The event deserves a long follow-up someday, which I've never been able to complete because it's so incredibly painful. But it was a major activism turning-point for me, that I had no good future in civil-liberties work. It wasn't the only turning-point, by far. But, e.g. it was pretty much the reason I didn't go to the open Berkman conference on "Votes, Bits and Bytes". In fact, I've never gone to an event there since. And I suspect it sealed my fate against ever becoming a Berkman Fellow (not that my chances were ever all that high, but between slim and none, slim then left the building).

So, regarding iLaw, it's problematic. One the one hand, there's the argument as to why let the poison kill? But on the other hand, the poisoned well can't be wished away. I wonder, do lawyers or A-lister's really get along after such actions? "Sure, you were blowing me off then, violating the pledges made to me about my interview, putting Harvard's name and credibility behind smears against me, simply because it was the least trouble - until some countervailing legal firepower on my side changed the equation. But these things happen. I sue you, you sue me, we're a happy family". Maybe that's another reason why law/policy just isn't for me.

Someone could say writing this post only makes things worse. Call that a further twist of the problem.

I suppose the "head" answer is what's done is done, and as the saying goes: "Remember, no matter how hard you work, no matter how right you are - sometimes the dragon wins." But the "heart" rebuttal is that doesn't make it any easier to bear.

[Comments off for this post, because I don't want to deal with trolls or misguided critics who might as well be trolls - if someone feels they need to reply, send email (I'll turn on comments for extraordinary cases of right-of-reply, but I hope that won't be necessary)]

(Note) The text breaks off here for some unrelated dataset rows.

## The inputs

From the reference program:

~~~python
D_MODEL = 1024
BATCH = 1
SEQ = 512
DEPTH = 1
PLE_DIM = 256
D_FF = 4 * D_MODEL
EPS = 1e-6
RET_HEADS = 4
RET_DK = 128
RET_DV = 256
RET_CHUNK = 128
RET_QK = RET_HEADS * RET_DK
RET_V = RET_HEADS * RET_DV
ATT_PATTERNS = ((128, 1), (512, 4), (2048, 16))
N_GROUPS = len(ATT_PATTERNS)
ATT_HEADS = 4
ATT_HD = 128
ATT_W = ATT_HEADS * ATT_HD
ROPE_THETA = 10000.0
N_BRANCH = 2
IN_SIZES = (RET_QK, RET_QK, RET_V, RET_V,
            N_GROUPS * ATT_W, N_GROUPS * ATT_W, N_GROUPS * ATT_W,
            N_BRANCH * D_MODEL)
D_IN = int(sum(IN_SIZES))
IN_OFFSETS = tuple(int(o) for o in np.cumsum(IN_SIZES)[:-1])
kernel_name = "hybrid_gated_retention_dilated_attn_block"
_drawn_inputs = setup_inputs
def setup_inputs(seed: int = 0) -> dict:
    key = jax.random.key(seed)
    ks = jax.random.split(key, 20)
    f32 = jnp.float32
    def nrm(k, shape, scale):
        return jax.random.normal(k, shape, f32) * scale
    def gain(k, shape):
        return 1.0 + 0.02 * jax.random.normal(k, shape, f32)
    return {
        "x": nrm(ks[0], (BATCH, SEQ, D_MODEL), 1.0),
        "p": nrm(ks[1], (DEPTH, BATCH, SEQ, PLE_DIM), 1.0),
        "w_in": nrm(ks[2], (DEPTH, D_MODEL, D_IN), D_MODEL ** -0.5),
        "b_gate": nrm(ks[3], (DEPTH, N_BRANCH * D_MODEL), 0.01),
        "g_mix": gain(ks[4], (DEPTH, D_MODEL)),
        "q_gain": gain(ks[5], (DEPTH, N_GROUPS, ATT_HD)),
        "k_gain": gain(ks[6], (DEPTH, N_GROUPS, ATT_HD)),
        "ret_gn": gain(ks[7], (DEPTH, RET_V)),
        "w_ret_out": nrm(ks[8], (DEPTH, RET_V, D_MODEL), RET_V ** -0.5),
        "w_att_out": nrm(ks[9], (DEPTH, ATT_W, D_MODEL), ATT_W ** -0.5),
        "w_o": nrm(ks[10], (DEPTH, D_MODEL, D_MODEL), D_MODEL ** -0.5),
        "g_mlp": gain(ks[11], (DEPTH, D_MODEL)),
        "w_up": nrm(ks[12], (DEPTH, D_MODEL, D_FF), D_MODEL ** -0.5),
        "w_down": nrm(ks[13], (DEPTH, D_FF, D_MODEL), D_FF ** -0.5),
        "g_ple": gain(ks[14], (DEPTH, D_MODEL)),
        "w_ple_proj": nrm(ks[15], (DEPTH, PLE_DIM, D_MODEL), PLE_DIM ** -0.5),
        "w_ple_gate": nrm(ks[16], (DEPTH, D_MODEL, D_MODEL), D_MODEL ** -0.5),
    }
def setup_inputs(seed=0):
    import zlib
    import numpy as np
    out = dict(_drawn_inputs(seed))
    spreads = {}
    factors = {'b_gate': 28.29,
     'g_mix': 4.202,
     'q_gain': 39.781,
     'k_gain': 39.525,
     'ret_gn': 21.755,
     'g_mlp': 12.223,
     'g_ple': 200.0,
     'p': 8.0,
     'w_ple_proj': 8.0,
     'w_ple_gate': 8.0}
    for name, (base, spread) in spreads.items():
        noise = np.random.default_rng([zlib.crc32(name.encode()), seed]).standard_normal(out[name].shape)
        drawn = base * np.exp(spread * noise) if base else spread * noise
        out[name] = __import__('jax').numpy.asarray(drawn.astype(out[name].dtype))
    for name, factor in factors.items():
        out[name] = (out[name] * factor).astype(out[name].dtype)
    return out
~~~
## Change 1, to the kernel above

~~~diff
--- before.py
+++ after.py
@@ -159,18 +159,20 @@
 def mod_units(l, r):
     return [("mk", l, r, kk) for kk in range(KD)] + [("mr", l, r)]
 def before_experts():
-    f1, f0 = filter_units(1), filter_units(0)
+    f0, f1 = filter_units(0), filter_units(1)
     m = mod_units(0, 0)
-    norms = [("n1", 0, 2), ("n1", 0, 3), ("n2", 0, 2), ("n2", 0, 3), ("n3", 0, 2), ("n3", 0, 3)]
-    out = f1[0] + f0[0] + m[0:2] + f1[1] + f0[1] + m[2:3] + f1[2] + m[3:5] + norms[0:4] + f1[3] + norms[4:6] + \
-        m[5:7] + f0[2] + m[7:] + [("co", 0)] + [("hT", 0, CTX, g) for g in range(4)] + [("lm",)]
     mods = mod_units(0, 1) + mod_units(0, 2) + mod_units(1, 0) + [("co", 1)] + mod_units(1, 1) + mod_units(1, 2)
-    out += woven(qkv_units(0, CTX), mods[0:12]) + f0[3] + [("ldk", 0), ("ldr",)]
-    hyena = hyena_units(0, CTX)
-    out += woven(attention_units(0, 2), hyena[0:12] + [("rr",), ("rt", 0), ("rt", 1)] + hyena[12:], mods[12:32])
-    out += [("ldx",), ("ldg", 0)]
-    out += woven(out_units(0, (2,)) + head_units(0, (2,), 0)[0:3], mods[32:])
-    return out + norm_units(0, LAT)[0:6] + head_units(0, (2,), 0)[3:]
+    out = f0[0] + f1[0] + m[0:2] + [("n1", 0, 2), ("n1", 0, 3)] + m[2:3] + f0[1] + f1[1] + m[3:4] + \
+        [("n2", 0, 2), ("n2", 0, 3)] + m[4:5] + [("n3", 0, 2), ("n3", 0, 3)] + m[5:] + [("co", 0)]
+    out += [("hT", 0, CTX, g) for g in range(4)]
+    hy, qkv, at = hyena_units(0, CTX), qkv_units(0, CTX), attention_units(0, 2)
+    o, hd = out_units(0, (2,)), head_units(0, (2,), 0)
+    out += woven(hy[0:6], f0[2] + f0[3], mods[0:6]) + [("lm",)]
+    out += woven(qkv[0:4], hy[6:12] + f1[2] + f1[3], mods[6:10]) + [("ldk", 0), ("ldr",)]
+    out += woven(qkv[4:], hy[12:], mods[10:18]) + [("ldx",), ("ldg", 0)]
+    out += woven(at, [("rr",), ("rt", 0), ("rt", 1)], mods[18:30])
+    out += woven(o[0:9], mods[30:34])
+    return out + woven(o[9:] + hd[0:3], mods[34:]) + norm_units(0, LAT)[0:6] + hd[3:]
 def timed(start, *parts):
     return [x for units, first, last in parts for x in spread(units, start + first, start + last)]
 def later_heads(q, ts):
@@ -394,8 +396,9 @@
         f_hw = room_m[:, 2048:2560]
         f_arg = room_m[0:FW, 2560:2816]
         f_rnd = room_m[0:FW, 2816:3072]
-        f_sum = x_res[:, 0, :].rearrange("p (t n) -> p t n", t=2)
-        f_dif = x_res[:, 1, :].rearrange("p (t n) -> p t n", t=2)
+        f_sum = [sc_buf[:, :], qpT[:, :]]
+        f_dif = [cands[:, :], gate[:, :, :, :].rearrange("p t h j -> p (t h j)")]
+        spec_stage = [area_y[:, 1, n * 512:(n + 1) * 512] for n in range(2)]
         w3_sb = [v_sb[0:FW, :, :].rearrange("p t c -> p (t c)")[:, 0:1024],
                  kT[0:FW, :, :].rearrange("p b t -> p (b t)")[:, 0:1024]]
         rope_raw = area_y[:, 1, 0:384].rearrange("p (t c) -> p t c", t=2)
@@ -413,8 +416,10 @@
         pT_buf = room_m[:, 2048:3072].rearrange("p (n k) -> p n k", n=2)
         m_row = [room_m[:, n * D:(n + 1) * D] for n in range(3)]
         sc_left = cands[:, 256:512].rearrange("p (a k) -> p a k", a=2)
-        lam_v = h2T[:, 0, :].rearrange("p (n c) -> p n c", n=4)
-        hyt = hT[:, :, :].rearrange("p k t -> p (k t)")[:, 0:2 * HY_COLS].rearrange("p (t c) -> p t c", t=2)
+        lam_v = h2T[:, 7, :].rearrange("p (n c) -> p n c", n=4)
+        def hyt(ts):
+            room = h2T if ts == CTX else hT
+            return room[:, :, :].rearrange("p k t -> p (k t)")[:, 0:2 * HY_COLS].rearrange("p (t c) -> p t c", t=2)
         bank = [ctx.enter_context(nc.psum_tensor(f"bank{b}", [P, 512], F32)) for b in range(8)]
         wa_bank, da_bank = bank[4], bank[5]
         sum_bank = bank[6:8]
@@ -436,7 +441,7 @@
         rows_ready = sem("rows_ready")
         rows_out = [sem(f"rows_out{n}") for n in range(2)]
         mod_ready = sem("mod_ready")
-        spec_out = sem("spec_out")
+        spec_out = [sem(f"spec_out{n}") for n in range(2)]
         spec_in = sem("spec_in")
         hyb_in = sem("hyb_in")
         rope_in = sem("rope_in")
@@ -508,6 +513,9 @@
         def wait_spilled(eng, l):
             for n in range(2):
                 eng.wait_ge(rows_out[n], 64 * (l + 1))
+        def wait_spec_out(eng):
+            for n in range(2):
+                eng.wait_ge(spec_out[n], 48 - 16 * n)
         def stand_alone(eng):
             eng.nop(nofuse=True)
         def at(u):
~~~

[Update: I should have noted the back-and-forth was eventually "resolved" by a kind of moral equivalence of removing the editorial defamation AND the material Mike Godwin found objectional from me. Overall, per above, the result of the whole situation was enormously costly to me.]

By Seth Finkelstein | posted in activism | on May 23, 2005 11:59 PM (Infothought permalink)
Seth Finkelstein's Infothought blog (Wikipedia, Google, censorware, and an inside view of net-politics) - Syndicate site (subscribe, RSS)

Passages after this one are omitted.